→ **Try it**:
Copy out every line holding the string "POOL" from the records below.

(Source records begins)

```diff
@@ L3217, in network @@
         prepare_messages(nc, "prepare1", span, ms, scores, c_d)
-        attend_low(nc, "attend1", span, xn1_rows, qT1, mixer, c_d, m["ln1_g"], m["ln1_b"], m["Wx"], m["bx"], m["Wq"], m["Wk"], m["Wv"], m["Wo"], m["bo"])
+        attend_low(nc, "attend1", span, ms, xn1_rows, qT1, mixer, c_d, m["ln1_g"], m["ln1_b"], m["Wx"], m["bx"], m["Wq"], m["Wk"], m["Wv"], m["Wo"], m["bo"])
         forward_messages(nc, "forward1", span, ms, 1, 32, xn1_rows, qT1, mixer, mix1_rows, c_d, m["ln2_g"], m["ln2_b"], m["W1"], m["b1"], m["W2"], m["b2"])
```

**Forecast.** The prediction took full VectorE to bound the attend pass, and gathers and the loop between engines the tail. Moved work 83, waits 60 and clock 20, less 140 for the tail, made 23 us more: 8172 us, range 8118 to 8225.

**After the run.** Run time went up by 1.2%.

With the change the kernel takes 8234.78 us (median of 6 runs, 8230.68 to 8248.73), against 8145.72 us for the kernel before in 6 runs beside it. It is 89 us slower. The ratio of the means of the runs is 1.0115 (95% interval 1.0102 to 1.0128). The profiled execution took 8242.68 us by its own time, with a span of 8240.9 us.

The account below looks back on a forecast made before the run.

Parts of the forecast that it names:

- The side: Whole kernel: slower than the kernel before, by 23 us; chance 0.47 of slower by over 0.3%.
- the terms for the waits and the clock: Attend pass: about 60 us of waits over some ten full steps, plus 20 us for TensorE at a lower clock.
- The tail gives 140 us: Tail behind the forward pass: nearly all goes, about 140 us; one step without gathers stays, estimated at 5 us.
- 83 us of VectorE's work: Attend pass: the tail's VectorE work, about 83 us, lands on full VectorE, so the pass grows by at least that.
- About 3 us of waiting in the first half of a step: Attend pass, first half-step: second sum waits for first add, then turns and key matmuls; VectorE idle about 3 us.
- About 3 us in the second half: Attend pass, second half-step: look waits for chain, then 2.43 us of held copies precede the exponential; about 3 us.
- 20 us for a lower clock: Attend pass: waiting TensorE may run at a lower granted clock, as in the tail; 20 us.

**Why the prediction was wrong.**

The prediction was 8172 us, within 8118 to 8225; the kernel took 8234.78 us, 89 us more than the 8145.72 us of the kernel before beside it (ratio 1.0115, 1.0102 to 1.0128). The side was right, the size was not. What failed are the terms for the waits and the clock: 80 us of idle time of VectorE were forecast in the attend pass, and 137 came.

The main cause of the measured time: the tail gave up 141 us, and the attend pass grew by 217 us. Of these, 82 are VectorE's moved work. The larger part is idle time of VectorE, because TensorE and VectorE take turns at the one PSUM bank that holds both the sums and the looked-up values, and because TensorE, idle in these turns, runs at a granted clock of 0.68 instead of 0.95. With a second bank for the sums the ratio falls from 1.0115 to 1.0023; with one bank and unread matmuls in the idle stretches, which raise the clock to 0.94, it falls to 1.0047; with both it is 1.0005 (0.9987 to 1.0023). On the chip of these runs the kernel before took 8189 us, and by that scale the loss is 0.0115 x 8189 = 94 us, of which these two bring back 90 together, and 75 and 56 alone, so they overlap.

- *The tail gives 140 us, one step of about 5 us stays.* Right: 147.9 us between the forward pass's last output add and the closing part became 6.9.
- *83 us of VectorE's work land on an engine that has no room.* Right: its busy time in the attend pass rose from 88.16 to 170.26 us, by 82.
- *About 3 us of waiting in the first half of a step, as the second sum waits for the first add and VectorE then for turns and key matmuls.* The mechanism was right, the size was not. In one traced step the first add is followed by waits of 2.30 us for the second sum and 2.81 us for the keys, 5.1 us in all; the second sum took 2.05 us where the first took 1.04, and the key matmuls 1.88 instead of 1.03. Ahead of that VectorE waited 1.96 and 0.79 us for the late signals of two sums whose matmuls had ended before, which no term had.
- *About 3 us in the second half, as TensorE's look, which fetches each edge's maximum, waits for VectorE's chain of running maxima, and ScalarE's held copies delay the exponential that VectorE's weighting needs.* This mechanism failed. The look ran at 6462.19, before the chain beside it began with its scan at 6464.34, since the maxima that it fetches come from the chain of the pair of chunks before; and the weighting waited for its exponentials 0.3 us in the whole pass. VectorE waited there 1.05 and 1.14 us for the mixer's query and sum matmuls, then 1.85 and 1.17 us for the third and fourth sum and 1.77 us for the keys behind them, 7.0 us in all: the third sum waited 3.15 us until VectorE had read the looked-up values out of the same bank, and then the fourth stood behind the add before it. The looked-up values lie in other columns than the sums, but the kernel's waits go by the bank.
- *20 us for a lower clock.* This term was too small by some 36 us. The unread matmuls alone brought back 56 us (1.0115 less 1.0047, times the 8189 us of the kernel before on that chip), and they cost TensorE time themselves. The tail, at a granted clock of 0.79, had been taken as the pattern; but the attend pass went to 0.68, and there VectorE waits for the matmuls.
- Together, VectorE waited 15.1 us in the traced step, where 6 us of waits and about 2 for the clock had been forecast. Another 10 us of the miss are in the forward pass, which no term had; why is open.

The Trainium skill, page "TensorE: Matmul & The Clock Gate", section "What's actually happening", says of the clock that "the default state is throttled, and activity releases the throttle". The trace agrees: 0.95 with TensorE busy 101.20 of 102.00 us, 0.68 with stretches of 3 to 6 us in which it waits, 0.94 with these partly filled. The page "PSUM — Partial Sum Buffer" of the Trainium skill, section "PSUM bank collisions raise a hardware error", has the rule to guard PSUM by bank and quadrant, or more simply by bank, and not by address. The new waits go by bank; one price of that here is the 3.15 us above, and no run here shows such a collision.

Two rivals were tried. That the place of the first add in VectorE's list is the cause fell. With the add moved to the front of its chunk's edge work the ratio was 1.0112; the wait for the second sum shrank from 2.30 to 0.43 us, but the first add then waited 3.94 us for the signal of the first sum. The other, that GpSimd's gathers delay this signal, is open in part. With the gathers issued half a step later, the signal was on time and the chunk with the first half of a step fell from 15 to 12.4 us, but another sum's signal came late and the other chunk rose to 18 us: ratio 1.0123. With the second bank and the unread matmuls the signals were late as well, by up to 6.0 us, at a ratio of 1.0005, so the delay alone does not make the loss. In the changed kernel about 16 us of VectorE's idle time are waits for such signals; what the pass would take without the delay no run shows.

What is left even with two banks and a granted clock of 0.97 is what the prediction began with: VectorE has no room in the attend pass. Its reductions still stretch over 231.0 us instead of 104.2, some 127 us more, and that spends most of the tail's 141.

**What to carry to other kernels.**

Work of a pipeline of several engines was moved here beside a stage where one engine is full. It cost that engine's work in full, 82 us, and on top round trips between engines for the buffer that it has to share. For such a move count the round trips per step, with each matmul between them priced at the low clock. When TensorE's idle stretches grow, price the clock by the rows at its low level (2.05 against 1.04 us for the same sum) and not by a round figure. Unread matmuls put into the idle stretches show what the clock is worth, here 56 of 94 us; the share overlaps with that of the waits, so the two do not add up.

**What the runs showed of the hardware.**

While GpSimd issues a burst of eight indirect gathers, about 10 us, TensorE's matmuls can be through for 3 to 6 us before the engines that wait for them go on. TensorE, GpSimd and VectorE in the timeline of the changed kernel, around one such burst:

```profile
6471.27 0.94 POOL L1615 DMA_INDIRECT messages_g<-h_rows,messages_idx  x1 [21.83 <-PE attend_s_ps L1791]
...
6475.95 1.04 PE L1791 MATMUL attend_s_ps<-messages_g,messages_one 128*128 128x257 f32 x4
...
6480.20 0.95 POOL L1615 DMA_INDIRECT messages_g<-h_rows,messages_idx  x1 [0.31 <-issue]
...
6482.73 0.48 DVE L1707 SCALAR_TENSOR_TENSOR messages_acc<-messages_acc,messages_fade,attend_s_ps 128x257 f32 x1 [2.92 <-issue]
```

(Source records ends)
(Source records begins)

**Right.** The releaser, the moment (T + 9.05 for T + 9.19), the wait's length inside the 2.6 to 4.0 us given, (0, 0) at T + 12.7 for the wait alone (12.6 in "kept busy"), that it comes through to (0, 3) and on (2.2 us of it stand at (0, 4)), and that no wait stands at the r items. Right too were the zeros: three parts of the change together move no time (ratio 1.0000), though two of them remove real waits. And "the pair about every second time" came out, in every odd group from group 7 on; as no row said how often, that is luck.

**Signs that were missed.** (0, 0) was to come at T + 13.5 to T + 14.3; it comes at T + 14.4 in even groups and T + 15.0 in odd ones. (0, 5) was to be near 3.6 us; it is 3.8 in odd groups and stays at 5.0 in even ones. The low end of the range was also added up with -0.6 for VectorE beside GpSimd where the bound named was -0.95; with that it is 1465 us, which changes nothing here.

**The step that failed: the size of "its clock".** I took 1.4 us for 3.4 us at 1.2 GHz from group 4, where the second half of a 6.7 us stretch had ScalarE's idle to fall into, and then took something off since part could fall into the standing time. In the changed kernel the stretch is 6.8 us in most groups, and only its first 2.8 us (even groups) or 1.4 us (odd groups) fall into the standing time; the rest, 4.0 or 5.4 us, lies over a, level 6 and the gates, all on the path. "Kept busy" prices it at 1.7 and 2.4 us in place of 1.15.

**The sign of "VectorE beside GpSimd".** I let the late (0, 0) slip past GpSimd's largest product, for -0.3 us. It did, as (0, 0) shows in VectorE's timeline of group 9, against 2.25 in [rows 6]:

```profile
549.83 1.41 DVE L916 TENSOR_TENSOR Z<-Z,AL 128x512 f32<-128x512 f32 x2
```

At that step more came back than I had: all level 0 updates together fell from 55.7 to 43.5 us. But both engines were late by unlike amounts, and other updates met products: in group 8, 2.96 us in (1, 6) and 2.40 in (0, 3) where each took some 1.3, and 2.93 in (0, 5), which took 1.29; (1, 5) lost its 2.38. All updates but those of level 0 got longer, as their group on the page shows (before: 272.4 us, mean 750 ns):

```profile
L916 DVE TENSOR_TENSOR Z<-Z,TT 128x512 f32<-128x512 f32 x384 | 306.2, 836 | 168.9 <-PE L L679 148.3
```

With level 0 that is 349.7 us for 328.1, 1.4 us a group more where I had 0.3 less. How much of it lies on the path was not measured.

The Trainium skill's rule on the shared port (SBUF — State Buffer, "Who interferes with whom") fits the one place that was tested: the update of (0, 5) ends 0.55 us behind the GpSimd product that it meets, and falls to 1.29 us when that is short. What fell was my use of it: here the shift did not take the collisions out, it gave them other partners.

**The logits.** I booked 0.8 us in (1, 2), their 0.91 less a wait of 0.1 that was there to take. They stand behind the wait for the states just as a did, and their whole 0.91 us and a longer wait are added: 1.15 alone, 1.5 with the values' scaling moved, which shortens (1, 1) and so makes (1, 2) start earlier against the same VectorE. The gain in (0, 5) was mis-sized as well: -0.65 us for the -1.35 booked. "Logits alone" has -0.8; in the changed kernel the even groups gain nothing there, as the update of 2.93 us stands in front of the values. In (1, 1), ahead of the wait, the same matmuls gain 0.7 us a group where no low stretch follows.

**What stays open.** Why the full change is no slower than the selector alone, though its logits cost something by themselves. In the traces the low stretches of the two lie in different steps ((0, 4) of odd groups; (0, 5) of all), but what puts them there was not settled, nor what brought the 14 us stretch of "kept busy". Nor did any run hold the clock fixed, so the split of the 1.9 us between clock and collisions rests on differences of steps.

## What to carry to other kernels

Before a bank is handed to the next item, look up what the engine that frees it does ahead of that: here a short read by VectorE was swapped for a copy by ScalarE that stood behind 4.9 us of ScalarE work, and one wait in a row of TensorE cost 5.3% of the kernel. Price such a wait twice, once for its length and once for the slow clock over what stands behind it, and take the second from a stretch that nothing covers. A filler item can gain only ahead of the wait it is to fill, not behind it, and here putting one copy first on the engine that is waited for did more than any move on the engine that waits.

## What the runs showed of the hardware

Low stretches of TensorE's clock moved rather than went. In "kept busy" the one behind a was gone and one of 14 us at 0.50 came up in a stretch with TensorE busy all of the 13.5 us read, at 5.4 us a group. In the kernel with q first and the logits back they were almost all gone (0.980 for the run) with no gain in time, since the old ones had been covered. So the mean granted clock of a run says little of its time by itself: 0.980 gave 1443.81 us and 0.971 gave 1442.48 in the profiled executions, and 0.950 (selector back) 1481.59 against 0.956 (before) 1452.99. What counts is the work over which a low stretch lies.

(Source records ends)

→ **Solution to this task**:
6471.27 0.94 POOL L1615 DMA_INDIRECT messages_g<-h_rows,messages_idx  x1 [21.83 <-PE attend_s_ps L1791]
6480.20 0.95 POOL L1615 DMA_INDIRECT messages_g<-h_rows,messages_idx  x1 [0.31 <-issue]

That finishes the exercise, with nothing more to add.